New Women’s Coach Faces a Challenge as the Waves Break Into Golf
Kerry Hopps doesn’t need words to describe the highlights of her golf career.
She simply touches the index finger and thumb on her right hand and forms a zero. The gesture could pass for an OK sign.
“There aren’t many,” she said of her competitive playing days.
The modest recall is somewhat misleading, however. Her best round is a 70. She never played on the LPGA tour, but she is classified as a club professional.
Growing up in Camarillo, Hopps was introduced to golf by her parents.
After going to Rio Mesa High, Hopps played four years on the golf team at Cal State Northridge. She began working at Woodland Hills Country Club during her freshman year, and six years later was named the head pro.
Back to Amateurs
Starting in the fall, however, she will return to the amateurs to head the new women’s golf program at Pepperdine University. Three weeks after her appointment, the Simi Valley resident is preparing for what could be a tough start.
“The first year will be the biggest challenge,” she said. “We just have to keep it alive.”
That is about all the athletic department at Pepperdine expects from the women’s golf program in its first year.
Just fielding a team will be enough for a start. Pepperdine is adding golf and swimming to its list of six women’s varsity sports to meet new NCAA standards for Division I status, which require teams in six sports.
Hopps said Pepperdine Athletic Director Wayne Wright expects the first year to be hard. “But a few years down the road, maybe five,” she said, “he wants the team to be able to go to nationals, or for a player to get there.”
Hopps’ most pressing problem will be recruiting.

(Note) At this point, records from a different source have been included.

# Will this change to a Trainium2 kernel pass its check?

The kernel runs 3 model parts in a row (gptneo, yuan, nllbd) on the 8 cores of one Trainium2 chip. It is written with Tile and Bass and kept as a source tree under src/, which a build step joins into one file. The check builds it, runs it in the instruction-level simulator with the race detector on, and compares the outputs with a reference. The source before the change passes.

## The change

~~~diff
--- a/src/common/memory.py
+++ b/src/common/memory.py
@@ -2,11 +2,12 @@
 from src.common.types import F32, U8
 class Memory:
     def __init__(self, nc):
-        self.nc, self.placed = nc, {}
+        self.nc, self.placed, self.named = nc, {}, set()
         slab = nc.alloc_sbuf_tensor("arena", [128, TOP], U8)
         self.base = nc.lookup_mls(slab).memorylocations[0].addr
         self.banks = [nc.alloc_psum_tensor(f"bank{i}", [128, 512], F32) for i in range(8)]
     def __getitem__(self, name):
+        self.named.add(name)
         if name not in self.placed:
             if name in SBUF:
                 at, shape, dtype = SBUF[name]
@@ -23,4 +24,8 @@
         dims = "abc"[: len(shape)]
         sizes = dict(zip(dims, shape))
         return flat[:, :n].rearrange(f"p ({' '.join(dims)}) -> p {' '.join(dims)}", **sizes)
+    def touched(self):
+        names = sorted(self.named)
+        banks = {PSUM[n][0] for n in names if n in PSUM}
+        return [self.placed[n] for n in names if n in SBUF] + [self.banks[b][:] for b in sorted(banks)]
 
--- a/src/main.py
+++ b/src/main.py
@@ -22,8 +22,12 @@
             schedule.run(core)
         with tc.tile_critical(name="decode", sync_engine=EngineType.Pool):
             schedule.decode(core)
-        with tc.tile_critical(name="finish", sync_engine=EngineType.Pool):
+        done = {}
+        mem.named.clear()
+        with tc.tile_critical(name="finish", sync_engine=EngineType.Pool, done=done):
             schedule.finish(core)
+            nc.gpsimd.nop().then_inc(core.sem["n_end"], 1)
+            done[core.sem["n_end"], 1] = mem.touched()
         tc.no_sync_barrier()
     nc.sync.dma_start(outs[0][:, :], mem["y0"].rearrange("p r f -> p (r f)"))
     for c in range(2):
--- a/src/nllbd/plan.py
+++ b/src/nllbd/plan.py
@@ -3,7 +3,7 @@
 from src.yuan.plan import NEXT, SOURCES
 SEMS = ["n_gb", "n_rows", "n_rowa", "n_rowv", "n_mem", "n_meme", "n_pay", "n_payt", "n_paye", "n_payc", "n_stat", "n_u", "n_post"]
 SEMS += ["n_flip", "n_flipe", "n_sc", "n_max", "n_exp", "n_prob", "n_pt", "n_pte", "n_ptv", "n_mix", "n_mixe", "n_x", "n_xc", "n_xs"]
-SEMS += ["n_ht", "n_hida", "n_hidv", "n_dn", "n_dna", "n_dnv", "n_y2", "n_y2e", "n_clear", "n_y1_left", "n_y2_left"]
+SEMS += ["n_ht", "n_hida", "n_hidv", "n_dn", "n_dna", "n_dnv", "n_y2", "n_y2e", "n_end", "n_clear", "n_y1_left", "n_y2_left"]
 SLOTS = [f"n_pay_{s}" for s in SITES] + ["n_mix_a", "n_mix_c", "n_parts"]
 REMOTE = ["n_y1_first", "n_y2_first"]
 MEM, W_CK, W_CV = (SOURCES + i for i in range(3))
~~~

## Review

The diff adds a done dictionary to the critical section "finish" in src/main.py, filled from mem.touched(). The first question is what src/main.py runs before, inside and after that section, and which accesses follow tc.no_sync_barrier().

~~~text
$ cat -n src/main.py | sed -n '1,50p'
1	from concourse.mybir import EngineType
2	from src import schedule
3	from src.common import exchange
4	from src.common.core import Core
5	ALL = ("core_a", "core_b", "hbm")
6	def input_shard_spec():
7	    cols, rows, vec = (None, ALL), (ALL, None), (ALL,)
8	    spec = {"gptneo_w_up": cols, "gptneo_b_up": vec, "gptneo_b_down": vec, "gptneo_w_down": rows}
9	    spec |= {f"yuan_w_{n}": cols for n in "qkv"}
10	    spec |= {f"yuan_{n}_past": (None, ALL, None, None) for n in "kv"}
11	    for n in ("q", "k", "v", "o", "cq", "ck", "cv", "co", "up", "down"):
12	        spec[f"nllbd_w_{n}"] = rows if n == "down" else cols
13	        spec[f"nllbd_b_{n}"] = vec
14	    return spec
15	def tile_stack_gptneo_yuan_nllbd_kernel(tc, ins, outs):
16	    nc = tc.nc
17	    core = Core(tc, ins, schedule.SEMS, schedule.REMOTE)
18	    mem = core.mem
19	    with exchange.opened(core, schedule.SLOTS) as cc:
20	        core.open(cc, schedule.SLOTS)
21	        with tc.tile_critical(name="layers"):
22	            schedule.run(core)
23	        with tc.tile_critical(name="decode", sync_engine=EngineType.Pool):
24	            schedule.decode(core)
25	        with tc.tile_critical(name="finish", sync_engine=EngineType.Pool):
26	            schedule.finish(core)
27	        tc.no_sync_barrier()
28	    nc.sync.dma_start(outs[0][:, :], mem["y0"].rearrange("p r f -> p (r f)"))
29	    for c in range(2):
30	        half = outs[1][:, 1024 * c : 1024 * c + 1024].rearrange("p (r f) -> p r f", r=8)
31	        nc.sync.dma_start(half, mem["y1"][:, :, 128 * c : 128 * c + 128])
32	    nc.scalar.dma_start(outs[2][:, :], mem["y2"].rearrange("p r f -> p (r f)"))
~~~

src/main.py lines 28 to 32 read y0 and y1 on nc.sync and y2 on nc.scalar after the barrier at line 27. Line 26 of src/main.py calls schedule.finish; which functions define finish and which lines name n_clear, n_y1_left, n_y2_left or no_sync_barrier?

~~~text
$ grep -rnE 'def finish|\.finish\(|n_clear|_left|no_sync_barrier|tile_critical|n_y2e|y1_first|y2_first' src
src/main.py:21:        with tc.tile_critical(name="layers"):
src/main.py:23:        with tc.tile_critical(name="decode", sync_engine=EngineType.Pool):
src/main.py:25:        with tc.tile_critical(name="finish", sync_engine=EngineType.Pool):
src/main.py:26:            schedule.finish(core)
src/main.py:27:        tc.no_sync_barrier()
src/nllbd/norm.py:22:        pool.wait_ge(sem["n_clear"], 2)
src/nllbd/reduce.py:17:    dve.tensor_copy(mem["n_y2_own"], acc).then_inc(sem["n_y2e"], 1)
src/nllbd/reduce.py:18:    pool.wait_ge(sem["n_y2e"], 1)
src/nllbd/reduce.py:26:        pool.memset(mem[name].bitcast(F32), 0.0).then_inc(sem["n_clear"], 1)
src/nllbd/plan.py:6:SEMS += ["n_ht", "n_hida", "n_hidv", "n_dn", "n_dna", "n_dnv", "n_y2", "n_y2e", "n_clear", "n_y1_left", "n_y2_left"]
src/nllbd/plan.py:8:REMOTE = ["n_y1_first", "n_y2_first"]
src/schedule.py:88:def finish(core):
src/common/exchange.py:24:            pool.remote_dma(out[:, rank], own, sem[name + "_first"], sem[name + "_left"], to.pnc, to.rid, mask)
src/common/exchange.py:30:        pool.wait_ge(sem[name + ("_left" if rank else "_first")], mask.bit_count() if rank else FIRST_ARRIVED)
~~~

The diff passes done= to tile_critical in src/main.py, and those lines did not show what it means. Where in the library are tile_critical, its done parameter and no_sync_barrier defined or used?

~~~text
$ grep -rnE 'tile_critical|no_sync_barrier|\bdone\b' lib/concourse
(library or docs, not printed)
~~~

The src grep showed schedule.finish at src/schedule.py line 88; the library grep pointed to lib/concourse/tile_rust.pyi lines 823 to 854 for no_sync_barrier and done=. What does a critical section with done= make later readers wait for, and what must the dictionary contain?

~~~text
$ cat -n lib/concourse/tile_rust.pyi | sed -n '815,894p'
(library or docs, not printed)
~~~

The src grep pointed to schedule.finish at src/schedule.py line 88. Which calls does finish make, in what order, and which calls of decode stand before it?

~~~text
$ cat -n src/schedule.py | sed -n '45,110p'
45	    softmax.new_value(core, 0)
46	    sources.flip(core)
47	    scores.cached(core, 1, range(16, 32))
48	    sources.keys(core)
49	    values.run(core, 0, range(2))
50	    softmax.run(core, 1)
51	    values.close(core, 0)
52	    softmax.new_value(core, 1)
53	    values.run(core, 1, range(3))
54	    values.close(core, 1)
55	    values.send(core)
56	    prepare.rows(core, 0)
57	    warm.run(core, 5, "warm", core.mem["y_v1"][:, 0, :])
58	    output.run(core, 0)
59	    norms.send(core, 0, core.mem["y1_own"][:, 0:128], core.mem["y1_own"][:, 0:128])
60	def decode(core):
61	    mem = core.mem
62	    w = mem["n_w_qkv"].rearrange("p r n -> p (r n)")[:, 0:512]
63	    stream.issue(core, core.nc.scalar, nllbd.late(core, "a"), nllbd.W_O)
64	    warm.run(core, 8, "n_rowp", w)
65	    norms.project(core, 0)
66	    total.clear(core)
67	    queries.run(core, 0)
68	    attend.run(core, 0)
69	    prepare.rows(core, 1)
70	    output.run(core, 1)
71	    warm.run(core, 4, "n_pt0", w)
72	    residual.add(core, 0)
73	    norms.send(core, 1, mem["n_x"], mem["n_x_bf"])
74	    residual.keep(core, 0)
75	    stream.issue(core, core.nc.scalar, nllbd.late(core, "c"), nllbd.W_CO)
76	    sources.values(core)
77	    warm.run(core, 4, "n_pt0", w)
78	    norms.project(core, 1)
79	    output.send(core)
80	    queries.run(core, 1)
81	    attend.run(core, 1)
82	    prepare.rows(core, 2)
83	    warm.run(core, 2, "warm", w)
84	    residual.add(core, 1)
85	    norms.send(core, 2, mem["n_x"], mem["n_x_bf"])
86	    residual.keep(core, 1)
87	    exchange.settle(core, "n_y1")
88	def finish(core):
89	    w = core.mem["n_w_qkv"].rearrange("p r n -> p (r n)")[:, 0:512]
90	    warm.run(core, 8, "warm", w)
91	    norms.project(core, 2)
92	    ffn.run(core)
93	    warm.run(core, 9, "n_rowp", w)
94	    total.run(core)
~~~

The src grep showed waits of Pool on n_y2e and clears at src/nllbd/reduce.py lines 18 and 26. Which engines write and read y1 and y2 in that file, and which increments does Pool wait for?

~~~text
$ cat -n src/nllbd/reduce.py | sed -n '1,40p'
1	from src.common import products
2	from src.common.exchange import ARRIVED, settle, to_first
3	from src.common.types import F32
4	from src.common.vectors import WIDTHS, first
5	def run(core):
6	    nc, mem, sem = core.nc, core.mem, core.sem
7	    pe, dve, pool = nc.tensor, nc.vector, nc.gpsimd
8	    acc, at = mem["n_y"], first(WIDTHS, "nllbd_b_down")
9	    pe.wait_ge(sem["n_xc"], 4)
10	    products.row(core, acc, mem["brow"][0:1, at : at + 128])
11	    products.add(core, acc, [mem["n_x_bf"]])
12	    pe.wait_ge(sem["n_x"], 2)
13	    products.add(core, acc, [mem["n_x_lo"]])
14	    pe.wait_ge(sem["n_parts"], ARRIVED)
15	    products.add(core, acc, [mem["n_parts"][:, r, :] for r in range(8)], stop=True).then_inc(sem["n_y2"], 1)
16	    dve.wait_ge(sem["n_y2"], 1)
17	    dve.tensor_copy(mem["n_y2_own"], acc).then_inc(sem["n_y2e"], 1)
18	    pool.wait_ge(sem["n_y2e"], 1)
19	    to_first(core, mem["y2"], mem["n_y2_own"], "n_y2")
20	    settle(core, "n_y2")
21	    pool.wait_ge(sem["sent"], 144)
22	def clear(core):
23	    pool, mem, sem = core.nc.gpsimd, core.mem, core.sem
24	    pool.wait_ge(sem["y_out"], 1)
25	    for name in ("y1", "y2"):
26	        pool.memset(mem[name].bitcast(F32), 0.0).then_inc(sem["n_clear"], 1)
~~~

For the 1985-86 season, most four-year colleges have already made their choices. Hopps will pick over their rejects.
“Wayne said they have a girl on the basketball team who is golfing, if it comes to that, but I don’t think it will,” she said.
Ideal Location
Once she gets a chance to recruit in season, Hopps expects few problems attracting top players to Malibu. “As a school, you couldn’t ask for a prettier place to go,” she said. “It’s a place where you can golf year-round, and there’s a ton of courses around to play.”
At first, she said, it could be somewhat like her career at Cal State Northridge. After the Matadors won the Southern California Conference title in Hopps’ freshman season, they were beset by attrition and struggled for the next three years.
“We started losing players, and that’s when we decided to just have fun,” she said. “We still tried to be competitive, but all the other schools got stronger.”
Community Identification
At Pepperdine, a growing aspect of the athletic program that Hopps will be part of involves community relations. “For three or four years, we’ve been looking to become an honorary member of a community,” said Tim Wilhelm, who as associate athletic director is in charge of the department’s promotion and marketing.
“If we were a peninsula, we’d be the tip. We’re not downtown and we’re not up north by Ventura, but we are just over the hill from the San Fernando Valley.”
Unlike her administrators, Hopps is not concerned with the marketing of her program. In fact, if she is stressed by the demands of her new challenge, she is not letting on.
Hopps does not think the coaching position will alter her daily routine much at all.
“Golf is an individual sport, and if they’re good enough to come out, they probably have a person they take lessons from,” Hopps said. “In golf, you usually stick with one person. It will probably be more watching them practice than any heavy-duty teaching.”
In Good Hands
If it takes more, however, Pepperdine thinks it has the women’s golf program in the right hands. “To start a program, I can’t think of anything better than to hire a club pro,” Wilhelm said.
For Hopps, it’s just another turn in a long association with golf.
“There’s always a shot that brings you back,” she said. “You usually remember the good shots and forget the bad ones.”
Hopps remembers both.
“I don’t know if it’s the ugly shot that went for a hole-in one or the good shot that embedded in the back of the cup but didn’t go in,” she said.